The establishment of the U.S. Space Force has placed a spotlight on both the necessity and vulnerability of space systems. Yet, the lack of an effective strategy that promotes stability in space is only undermining U.S. national security. Gen. Jay Raymond, the chief of space operations, has identified anti-satellite tests by China and Russia as having weaponized space and transformed it into a contested domain. These accusations against China and Russia only deflect attention away from U.S. space activities over the past 60 years that have also contributed to instability in space. Washington has not, moreover, made any serious proposals for securing space arms control measures or greater transparency.

There is a conflict at present between the military’s desire for space superiority and the need for strategic restraint, and the latter is in the national interest. The Joe Biden administration should develop a strategy that more clearly emphasizes diplomacy to promote space security. To this end, Washington ought to take concrete steps toward securing a moratorium on debris-producing anti-satellite testing and advocating transparency for proximity operations in orbit. The United States should signal to Russia and China that it truly seeks solutions to space security problems, rather than only portraying Moscow and Beijing as destabilizing space actors. At the same time, the Department of Defense and the intelligence community need to invest more in capabilities that will increase the resiliency of national security space systems.

 

 

An examination of Cold War American and Soviet space activities reveals that restraint, even when faced with increasingly sophisticated space threats, promoted security and stability. Deviation from this policy in the 1980s became a source of substantial tension between the superpowers in the final decade of the Cold War. The lessons of this period, therefore, are important for considering how the United States should approach space security as the number of actors and threats continues to expand.
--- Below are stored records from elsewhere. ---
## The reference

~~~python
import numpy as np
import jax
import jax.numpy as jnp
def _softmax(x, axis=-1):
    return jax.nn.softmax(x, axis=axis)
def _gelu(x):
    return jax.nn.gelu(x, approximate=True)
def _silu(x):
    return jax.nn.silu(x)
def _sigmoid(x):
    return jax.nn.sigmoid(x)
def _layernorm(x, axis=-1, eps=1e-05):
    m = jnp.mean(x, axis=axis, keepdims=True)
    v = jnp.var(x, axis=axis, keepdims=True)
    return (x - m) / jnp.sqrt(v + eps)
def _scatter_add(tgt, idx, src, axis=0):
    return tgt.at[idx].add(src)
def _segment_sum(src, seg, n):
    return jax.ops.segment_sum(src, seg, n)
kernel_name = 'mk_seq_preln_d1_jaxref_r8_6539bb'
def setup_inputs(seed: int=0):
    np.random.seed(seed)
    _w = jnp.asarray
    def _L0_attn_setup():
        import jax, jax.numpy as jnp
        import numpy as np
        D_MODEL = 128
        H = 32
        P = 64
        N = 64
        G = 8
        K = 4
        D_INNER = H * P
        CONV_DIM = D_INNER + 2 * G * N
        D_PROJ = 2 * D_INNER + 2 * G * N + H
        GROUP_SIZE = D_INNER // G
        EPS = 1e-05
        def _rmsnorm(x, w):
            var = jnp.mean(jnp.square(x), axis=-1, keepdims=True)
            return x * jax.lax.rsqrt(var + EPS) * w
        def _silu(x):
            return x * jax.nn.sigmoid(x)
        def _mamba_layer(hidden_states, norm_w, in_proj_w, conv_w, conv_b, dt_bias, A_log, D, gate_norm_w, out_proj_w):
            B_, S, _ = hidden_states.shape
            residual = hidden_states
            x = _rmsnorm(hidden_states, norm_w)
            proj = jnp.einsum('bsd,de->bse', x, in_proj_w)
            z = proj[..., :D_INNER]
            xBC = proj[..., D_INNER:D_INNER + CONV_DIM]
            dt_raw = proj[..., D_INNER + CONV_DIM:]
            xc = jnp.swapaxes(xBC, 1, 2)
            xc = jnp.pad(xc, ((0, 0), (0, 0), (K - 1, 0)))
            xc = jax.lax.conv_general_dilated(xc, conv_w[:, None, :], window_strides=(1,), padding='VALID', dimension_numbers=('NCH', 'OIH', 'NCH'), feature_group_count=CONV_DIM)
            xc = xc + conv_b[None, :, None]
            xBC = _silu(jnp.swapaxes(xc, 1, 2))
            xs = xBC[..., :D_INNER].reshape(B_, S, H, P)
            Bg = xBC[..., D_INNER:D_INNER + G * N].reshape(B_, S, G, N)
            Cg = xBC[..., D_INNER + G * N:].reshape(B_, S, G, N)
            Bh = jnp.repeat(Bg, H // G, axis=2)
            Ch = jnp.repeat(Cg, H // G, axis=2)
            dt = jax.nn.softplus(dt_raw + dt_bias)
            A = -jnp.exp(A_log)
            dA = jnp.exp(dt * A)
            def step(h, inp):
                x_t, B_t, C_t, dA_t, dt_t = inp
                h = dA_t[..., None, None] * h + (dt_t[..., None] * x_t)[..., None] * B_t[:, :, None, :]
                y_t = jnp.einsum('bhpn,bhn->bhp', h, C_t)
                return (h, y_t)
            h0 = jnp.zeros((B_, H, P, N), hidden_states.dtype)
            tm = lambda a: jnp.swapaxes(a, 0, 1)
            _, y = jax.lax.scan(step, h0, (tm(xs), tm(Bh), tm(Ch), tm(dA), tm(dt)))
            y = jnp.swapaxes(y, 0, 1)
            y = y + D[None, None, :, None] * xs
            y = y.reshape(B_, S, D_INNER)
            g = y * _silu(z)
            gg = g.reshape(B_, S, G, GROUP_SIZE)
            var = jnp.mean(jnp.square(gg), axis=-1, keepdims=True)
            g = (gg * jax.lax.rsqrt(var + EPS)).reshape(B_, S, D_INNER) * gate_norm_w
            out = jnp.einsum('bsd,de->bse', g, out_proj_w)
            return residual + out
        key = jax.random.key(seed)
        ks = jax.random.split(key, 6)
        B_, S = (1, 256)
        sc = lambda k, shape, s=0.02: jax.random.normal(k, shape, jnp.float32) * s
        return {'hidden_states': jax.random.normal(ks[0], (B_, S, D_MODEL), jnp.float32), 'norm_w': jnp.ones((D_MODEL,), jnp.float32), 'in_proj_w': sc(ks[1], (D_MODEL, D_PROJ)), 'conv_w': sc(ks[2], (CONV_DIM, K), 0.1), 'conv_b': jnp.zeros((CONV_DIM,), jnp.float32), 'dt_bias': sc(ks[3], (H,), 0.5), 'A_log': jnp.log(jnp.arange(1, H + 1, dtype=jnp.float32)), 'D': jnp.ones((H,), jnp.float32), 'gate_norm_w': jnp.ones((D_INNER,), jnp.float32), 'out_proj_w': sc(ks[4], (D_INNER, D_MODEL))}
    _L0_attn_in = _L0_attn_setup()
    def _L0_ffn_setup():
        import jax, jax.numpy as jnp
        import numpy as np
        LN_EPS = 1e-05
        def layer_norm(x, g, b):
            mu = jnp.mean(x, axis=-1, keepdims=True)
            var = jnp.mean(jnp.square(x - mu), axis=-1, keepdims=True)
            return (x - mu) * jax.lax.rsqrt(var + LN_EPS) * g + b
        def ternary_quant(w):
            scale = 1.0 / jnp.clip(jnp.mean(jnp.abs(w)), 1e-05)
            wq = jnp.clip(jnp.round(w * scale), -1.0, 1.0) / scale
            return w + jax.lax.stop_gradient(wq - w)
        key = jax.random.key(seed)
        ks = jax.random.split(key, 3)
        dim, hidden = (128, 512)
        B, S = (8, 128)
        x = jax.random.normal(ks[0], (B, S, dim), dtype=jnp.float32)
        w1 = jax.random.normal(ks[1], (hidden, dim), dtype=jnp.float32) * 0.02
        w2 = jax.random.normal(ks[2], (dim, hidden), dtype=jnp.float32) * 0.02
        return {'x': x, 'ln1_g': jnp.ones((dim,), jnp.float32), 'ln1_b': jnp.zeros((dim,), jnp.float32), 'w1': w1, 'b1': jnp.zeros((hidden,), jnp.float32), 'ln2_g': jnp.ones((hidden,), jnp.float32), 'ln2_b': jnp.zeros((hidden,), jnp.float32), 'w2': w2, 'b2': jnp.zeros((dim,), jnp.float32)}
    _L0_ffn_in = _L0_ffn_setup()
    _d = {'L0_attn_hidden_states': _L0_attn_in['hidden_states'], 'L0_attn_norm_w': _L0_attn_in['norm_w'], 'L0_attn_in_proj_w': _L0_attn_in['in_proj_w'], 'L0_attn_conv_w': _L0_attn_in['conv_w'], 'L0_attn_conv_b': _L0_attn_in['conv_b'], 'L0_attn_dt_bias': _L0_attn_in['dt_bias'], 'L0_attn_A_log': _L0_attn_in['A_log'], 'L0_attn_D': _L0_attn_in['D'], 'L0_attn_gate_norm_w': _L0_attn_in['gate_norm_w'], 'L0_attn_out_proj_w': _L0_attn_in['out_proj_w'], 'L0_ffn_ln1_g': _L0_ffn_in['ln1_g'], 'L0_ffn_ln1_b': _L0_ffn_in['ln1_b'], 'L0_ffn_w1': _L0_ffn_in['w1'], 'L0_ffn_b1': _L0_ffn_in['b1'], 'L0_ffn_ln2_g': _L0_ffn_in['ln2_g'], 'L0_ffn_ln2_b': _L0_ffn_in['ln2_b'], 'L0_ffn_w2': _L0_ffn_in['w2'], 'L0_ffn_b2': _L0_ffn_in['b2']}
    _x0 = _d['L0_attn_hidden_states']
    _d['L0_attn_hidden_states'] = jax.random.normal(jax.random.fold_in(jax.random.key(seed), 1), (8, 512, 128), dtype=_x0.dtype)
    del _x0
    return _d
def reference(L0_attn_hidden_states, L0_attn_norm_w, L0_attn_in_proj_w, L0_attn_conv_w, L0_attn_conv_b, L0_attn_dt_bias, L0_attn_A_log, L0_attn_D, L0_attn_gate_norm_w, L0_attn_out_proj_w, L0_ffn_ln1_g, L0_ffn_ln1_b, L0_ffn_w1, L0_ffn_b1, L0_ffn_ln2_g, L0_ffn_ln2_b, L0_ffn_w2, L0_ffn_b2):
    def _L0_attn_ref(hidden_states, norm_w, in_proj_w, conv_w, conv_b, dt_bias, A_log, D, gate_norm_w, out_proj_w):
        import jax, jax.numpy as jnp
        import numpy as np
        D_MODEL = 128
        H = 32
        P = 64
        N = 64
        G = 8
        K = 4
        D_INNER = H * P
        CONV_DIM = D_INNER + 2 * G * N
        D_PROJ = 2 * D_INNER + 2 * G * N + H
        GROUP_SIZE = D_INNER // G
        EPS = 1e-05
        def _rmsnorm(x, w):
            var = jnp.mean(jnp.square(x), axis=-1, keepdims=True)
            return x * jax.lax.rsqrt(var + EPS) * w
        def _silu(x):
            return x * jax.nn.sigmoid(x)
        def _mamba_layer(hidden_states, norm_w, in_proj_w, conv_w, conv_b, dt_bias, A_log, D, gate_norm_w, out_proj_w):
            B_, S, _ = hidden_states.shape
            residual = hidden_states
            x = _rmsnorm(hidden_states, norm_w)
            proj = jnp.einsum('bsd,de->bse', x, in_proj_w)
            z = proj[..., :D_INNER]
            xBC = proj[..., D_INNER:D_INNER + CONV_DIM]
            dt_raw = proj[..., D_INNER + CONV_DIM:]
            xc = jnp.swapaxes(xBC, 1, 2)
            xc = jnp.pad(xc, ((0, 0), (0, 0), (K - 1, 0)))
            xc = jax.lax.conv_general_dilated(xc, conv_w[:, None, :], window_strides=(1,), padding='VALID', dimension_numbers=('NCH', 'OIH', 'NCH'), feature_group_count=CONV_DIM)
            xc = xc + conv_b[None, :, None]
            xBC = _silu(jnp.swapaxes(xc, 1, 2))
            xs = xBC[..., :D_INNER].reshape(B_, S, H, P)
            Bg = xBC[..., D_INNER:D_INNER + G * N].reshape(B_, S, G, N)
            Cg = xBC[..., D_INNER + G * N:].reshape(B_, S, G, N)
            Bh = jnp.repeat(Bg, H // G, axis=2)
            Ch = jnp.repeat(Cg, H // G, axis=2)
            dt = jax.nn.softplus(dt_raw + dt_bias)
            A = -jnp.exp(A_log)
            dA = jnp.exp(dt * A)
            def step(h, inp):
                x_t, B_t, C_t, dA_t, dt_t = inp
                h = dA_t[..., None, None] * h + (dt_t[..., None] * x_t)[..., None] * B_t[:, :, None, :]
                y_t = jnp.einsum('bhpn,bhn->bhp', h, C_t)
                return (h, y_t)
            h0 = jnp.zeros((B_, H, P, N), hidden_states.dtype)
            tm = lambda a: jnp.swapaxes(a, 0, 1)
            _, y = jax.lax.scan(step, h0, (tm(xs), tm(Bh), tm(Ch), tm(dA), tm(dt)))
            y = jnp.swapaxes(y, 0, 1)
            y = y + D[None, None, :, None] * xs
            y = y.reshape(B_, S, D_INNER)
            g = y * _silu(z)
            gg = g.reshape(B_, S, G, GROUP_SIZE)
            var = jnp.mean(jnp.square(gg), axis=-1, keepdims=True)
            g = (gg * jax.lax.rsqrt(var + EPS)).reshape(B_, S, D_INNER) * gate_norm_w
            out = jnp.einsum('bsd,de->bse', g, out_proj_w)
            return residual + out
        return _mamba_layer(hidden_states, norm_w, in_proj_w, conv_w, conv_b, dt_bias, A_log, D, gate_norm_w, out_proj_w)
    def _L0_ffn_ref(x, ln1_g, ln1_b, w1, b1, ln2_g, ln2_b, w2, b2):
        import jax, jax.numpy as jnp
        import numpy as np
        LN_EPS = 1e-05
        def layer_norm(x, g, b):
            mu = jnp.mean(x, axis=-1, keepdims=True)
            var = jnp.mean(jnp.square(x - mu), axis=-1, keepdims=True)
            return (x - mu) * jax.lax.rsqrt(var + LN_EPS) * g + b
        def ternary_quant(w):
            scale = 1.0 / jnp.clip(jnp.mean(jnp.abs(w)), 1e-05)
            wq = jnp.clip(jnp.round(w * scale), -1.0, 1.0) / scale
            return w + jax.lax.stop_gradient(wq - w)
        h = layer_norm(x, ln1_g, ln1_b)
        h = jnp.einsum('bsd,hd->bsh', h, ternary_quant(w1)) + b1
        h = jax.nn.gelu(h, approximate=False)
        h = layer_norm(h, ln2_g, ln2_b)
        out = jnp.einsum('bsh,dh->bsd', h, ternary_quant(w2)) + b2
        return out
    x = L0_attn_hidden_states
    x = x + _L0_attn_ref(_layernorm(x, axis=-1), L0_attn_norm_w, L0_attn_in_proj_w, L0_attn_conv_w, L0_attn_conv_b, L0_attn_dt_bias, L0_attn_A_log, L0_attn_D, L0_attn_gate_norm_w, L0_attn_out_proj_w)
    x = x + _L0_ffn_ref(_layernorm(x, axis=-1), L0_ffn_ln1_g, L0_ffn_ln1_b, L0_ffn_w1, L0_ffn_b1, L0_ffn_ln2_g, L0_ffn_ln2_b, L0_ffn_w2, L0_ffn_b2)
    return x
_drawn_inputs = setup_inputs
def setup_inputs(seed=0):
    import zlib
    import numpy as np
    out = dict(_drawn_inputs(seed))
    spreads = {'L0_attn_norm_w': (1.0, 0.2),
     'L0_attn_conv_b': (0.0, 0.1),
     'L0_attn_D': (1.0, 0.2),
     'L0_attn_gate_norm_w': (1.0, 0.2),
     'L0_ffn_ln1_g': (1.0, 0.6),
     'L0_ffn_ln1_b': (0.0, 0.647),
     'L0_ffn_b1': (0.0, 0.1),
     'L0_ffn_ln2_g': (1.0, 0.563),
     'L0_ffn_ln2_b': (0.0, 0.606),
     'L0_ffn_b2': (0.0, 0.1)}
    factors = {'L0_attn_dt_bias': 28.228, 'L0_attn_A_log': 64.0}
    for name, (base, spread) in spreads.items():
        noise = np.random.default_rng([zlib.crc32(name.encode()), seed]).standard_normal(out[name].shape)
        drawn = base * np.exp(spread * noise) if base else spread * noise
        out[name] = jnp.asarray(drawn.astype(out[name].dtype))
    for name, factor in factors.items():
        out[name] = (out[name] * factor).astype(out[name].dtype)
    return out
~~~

U.S. Space Strategy from the Cold War to the Present

U.S. government claims that only recently has space become contested, and that Beijing and Moscow are the main drivers behind space insecurity, overlook the realities of the Cold War and its legacy. Policy analysts oftentimes argue that the United States was pursuing a policy of space as a sanctuary through the early 1970s. The word “sanctuary” was not, however, officially used until the mid-1970s, and this term can obscure the nuances of U.S. views on space security. According to noted space historian Walter McDougall, American space policy emphasized its peaceful “rather than explicitly non-military’ purposes.”

An overriding concern of the Dwight Eisenhower administration was establishing the principle of freedom of space (i.e., having ability to overfly foreign territory from space without it being considered a violation of sovereignty). Promoting this concept was especially critical because the U.S. government needed reconnaissance satellites to peer behind the Iron Curtain to gather intelligence on the Soviet Union. With the first successful launch of a U.S. photographic reconnaissance satellite in August 1960, the majority of what U.S. intelligence knew about Soviet and Chinese ground military forces was “attributable to satellite intelligence.” Consequently, peace in space was essential for the viability of space reconnaissance.
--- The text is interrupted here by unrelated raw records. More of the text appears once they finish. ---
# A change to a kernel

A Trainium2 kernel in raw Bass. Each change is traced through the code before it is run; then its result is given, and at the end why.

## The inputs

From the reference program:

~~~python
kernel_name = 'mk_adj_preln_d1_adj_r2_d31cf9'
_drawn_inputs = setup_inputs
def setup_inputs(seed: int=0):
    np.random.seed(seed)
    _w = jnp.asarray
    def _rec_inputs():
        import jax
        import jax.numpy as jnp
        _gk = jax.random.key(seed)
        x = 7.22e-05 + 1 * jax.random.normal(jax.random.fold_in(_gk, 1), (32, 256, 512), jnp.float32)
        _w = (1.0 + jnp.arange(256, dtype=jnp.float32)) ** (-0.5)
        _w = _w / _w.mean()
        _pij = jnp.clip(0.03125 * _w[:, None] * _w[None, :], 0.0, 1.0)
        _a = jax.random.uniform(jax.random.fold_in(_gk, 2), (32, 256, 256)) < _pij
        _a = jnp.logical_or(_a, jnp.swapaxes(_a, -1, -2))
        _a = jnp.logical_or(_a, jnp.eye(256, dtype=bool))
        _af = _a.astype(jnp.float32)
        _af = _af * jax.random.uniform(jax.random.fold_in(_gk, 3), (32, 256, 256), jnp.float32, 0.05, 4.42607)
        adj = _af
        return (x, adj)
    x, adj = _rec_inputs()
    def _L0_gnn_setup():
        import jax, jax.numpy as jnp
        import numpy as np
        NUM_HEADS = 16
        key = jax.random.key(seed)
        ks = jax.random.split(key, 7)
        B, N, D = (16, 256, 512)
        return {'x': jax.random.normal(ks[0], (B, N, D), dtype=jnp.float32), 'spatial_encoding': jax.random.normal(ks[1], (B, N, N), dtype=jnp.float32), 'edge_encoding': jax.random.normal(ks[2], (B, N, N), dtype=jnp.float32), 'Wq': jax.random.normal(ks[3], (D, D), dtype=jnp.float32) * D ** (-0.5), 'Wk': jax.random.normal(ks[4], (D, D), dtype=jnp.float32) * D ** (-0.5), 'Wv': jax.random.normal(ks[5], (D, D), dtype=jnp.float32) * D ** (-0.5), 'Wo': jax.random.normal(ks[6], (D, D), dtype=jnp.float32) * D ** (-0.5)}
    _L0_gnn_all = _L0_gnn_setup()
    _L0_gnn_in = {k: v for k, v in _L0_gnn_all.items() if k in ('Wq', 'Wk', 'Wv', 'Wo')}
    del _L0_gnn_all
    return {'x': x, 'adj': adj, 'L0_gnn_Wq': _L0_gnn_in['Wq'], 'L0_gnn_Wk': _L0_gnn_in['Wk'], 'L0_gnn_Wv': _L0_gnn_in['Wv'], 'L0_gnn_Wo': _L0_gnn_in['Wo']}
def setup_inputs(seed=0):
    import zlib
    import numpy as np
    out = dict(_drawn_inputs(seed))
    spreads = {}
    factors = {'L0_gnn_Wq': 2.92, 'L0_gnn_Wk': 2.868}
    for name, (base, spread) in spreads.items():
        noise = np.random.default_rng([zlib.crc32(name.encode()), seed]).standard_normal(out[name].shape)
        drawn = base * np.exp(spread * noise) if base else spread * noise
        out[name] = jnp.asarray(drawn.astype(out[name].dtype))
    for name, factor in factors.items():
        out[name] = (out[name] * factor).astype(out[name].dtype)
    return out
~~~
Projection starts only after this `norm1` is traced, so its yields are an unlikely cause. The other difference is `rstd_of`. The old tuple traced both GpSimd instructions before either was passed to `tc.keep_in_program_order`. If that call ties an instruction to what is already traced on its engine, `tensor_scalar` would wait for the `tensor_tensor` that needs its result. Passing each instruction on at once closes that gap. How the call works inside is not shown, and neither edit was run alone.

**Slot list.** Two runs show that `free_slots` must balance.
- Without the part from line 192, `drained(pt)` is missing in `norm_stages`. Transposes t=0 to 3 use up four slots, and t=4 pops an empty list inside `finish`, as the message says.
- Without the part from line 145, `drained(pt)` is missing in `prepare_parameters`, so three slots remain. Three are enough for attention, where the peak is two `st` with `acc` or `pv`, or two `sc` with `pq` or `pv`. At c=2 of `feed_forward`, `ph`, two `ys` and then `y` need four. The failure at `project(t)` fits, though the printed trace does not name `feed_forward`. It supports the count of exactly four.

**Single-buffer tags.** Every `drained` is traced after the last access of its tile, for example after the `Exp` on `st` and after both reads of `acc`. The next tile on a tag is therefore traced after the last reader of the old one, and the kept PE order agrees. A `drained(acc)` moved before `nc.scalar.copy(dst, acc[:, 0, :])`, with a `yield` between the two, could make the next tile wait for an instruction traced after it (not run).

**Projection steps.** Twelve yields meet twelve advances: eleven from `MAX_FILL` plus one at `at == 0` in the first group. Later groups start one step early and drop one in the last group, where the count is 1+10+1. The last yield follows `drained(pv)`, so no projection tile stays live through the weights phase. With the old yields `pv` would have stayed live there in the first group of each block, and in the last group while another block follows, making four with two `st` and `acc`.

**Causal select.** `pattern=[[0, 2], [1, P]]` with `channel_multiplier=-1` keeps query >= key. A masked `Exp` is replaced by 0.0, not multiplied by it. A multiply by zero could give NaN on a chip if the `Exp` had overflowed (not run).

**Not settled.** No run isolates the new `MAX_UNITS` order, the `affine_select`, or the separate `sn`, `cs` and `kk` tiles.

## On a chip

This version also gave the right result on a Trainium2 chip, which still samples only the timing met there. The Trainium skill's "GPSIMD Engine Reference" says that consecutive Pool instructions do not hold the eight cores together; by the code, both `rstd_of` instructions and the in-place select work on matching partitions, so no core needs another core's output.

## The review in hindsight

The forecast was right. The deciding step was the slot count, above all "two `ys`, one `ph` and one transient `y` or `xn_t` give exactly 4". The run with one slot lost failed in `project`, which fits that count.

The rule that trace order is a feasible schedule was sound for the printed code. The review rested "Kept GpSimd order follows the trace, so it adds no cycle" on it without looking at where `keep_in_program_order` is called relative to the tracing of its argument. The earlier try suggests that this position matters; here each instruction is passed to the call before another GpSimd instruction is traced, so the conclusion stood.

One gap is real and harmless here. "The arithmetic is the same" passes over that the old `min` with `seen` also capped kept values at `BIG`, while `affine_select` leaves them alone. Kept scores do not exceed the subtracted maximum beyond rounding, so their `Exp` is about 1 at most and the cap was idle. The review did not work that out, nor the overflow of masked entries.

Despite the emphasis on peaceful intent, the U.S. military did conduct the world’s first anti-satellite test in 1959, in addition to high-altitude nuclear detonations that reached into space. Space historian Asif Siddiqi has shown that early U.S. anti-satellite activities served as the “first major catalyst for the Soviet anti-satellite program.” The John F. Kennedy administration furthermore approved a very limited nuclear anti-satellite capability called Program 437 that was designed to defend against a Soviet nuclear orbital bombardment system. At this point, American anti-satellite weapons were believed to be a necessary hedge against the perceived Soviet orbital nuclear threat, and U.S. officials de-emphasized anti-satellites in U.S. public diplomacy on space. By the early 1970s, Program 437 was placed in a limited operating status. More expansive U.S. military anti-satellite proposals, like Project Spike (a non-nuclear air-launched anti-satellite concept), were also denied. Space security expert Clay Moltz has argued that “military-space restraint became institutionalized during the 1962-1975 period.”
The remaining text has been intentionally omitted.